Я с трудом могла перемещаться по хижине, куда набилась целая толпа народу. Они молча следили за каждым моим движением, внимательно и настороженно, чтобы не упустить ни единой мелочи. Сидя рядом со мной на корточках, Ирамамове без устали бросал в ночь свои заклинания. Час проходил за часом, и люди постепенно разошлись по гамакам. Нимало не обескураженная их неодобрением, я продолжала сменять остывающие компрессы. Ритими молча сидела в своем гамаке. Ее сплетенные пальцы безвольно лежали на коленях в жесте полнейшего отчаяния. Всякий раз, поднимая на меня глаза, она заливалась слезами.
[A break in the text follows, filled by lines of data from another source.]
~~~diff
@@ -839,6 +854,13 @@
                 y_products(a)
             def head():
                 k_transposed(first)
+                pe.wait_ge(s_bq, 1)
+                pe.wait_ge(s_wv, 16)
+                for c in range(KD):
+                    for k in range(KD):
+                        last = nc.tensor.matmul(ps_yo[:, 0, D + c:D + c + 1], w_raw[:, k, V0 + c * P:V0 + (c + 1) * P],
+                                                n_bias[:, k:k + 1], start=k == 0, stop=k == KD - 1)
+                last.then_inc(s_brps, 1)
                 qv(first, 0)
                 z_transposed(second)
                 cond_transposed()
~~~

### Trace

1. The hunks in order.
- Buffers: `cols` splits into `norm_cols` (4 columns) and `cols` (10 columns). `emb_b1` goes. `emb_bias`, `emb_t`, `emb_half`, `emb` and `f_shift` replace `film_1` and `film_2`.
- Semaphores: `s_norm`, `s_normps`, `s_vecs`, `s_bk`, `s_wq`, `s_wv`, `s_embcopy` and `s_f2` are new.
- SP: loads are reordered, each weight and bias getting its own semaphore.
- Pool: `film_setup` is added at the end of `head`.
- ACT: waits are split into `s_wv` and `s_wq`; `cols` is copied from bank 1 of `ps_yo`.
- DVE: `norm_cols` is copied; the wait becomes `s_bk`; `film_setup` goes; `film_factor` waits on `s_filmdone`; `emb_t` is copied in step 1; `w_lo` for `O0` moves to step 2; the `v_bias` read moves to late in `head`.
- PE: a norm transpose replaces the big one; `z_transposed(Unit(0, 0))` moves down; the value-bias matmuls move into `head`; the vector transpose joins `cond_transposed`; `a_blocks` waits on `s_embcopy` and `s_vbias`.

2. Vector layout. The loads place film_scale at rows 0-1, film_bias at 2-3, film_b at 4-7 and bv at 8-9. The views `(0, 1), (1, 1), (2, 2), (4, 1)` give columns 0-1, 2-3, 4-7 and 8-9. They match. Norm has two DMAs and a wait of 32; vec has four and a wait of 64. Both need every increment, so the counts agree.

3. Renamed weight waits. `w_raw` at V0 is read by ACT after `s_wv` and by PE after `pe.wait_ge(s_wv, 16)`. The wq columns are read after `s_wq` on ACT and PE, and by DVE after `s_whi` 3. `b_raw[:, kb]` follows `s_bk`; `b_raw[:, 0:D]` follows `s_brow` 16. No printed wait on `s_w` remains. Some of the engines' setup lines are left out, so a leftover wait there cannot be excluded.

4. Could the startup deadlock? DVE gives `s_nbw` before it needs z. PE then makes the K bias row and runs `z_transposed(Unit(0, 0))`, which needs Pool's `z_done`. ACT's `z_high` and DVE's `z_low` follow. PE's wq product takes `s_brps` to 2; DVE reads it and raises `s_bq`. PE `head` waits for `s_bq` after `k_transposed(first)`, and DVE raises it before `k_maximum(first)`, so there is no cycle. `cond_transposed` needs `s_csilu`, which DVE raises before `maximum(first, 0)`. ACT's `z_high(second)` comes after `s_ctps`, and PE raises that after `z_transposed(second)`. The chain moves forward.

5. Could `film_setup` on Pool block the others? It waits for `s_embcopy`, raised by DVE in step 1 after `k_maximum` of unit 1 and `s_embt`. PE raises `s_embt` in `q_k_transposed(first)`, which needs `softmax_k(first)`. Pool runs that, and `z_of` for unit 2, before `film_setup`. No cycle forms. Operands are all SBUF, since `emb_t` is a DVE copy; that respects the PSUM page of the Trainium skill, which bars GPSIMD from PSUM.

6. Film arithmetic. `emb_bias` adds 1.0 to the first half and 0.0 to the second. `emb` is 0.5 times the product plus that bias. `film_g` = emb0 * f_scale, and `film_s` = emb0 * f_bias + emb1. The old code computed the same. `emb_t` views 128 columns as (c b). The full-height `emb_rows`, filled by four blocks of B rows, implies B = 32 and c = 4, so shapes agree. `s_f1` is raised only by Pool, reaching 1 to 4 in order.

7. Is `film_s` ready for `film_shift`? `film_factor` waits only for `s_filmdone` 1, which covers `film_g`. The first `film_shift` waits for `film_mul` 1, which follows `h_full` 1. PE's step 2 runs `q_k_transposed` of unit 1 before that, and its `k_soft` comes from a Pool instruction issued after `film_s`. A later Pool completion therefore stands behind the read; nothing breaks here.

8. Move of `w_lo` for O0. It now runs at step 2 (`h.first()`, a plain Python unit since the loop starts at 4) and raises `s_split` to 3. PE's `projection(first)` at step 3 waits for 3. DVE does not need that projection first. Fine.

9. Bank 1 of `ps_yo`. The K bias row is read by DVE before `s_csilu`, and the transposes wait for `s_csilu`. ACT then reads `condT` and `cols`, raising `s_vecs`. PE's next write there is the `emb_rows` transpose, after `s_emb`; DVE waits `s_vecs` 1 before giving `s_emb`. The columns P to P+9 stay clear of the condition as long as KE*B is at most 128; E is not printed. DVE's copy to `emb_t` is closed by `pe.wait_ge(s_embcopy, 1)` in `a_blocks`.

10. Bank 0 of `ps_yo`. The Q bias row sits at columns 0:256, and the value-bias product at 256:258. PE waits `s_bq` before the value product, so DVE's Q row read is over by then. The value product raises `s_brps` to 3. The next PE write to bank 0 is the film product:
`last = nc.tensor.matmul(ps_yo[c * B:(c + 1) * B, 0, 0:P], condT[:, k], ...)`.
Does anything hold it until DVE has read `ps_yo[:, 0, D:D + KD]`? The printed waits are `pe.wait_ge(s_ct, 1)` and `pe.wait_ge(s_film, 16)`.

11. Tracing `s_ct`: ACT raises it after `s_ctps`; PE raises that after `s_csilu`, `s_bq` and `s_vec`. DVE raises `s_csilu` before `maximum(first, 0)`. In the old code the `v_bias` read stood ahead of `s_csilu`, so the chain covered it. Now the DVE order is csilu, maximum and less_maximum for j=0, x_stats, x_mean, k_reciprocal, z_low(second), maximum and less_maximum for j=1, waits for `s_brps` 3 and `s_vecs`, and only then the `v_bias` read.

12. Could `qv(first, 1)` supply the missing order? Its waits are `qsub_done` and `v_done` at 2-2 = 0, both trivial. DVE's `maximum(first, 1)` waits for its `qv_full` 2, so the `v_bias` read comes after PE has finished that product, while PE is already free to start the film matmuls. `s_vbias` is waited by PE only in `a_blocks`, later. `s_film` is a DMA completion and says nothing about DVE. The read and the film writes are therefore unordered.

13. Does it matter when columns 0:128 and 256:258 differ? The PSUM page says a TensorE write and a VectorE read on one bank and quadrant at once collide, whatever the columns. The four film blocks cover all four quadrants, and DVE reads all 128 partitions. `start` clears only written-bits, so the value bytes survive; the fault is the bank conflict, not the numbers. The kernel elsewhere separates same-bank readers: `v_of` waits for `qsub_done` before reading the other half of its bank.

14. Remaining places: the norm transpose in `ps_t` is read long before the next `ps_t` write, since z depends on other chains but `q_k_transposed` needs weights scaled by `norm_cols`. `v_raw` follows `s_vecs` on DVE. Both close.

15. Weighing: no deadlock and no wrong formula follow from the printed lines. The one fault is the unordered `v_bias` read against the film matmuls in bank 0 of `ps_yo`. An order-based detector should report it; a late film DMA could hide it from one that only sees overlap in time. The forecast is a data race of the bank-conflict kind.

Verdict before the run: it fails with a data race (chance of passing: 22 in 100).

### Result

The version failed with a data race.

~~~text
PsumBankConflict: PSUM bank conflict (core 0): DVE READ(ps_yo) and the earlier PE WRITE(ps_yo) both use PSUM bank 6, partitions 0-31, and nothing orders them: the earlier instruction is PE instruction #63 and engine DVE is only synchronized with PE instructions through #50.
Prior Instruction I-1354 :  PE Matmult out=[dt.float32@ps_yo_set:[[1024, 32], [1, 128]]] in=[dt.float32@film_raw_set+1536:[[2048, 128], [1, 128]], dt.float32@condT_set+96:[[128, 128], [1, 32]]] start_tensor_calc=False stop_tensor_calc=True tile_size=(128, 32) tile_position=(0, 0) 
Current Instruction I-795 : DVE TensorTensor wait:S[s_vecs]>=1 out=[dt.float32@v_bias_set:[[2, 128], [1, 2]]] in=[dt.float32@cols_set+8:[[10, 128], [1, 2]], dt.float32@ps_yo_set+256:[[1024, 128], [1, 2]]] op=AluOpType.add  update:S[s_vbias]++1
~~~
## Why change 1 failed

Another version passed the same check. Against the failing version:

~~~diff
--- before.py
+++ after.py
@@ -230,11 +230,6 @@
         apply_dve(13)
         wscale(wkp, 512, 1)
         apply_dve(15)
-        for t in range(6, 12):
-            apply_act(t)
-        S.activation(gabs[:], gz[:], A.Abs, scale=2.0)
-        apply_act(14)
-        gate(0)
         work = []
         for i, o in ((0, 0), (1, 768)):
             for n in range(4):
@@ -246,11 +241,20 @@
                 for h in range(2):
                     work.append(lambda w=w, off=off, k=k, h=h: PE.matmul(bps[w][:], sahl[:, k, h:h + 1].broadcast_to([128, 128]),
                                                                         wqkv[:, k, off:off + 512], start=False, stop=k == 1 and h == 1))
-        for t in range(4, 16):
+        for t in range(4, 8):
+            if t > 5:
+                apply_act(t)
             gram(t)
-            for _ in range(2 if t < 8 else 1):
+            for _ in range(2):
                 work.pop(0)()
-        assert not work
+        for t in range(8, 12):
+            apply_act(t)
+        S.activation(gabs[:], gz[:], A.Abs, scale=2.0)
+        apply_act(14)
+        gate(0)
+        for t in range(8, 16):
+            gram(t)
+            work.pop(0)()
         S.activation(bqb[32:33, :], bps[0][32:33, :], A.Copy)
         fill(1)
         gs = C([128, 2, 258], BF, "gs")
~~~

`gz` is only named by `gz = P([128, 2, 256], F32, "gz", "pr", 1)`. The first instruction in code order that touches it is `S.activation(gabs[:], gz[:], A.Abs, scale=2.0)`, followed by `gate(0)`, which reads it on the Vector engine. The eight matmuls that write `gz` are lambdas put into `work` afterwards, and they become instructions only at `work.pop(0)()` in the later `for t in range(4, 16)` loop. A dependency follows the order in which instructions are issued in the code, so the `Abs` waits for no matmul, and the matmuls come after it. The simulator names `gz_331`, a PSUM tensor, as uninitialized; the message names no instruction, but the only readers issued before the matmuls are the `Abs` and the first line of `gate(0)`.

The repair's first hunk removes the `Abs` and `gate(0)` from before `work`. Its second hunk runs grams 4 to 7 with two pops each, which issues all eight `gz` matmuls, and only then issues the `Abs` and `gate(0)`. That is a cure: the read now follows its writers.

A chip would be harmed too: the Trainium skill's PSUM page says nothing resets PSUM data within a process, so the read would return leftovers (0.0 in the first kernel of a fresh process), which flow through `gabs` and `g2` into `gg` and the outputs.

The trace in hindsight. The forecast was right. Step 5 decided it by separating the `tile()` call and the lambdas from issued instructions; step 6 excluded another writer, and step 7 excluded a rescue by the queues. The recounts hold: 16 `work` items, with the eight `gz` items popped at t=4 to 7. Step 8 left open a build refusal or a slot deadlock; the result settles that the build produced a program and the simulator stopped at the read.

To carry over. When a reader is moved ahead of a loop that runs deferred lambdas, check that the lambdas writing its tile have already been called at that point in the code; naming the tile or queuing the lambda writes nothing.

Тешома, казалось, никак не реагировала на мои хлопоты. Что если у нее не простуда, а что-то другое? Что если ей станет хуже? Уверенность моя заколебалась, и я с таким жаром стала бормотать молитвы за нее, с каким не молилась с самого детства. Подняв глаза, я натолкнулась на взгляд Ирамамове. Он был встревожен, словно понимал сумятицу противоречивых влияний, одолевающих меня в эту минуту, — колдовства, религии и страха. Затем с прежней решимостью он стал петь дальше.
К нам присоединился старый Камосиве, присев на корточки у очага. Предрассветная прохлада еще не вползла в хижину, но сам по себе горящий огонь заставил его инстинктивно придвинуться к нему поближе. Он тоже завел тихую песню. Его журчащий голос успокоил меня; он, казалось, принес с собой голоса ушедших поколений.
Дождь, поначалу решительно и энергично забарабанивший по пальмовой крыше, затем ослабел до легкой измороси, которая погрузила меня в какое-то оцепенение.
Уже почти светало, когда Тешома заметалась в гамаке, нетерпеливо срывая мокрые куски одеяла и обернутые вокруг нее пальмовые листья. Широко раскрыв глаза от удивления, она села и улыбнулась старому Камосиве, Ирамамове и мне, сгрудившимся у ее гамака. — Я хочу пить, — сказала она и одним глотком выпила всю поданную воду с медом.
— Она поправится? — неуверенно спросила Ритими.
— Ирамамове заманил ее душу обратно, — сказала я. — А горячая вода переломила ее лихорадку. Теперь ей нужно только тепло и спокойный сон.
Я вышла на поляну и распрямила затекшие ноги.
Опирающийся о палку старый Камосиве тесно прижал локти к груди, чтобы сохранить тепло. Он был похож на ребенка. Ирамамове остановился рядом со мной по дороге в свою хижину. Не было сказано ни слова, но я точно знала, что мы пережили момент абсолютного взаимопонимания.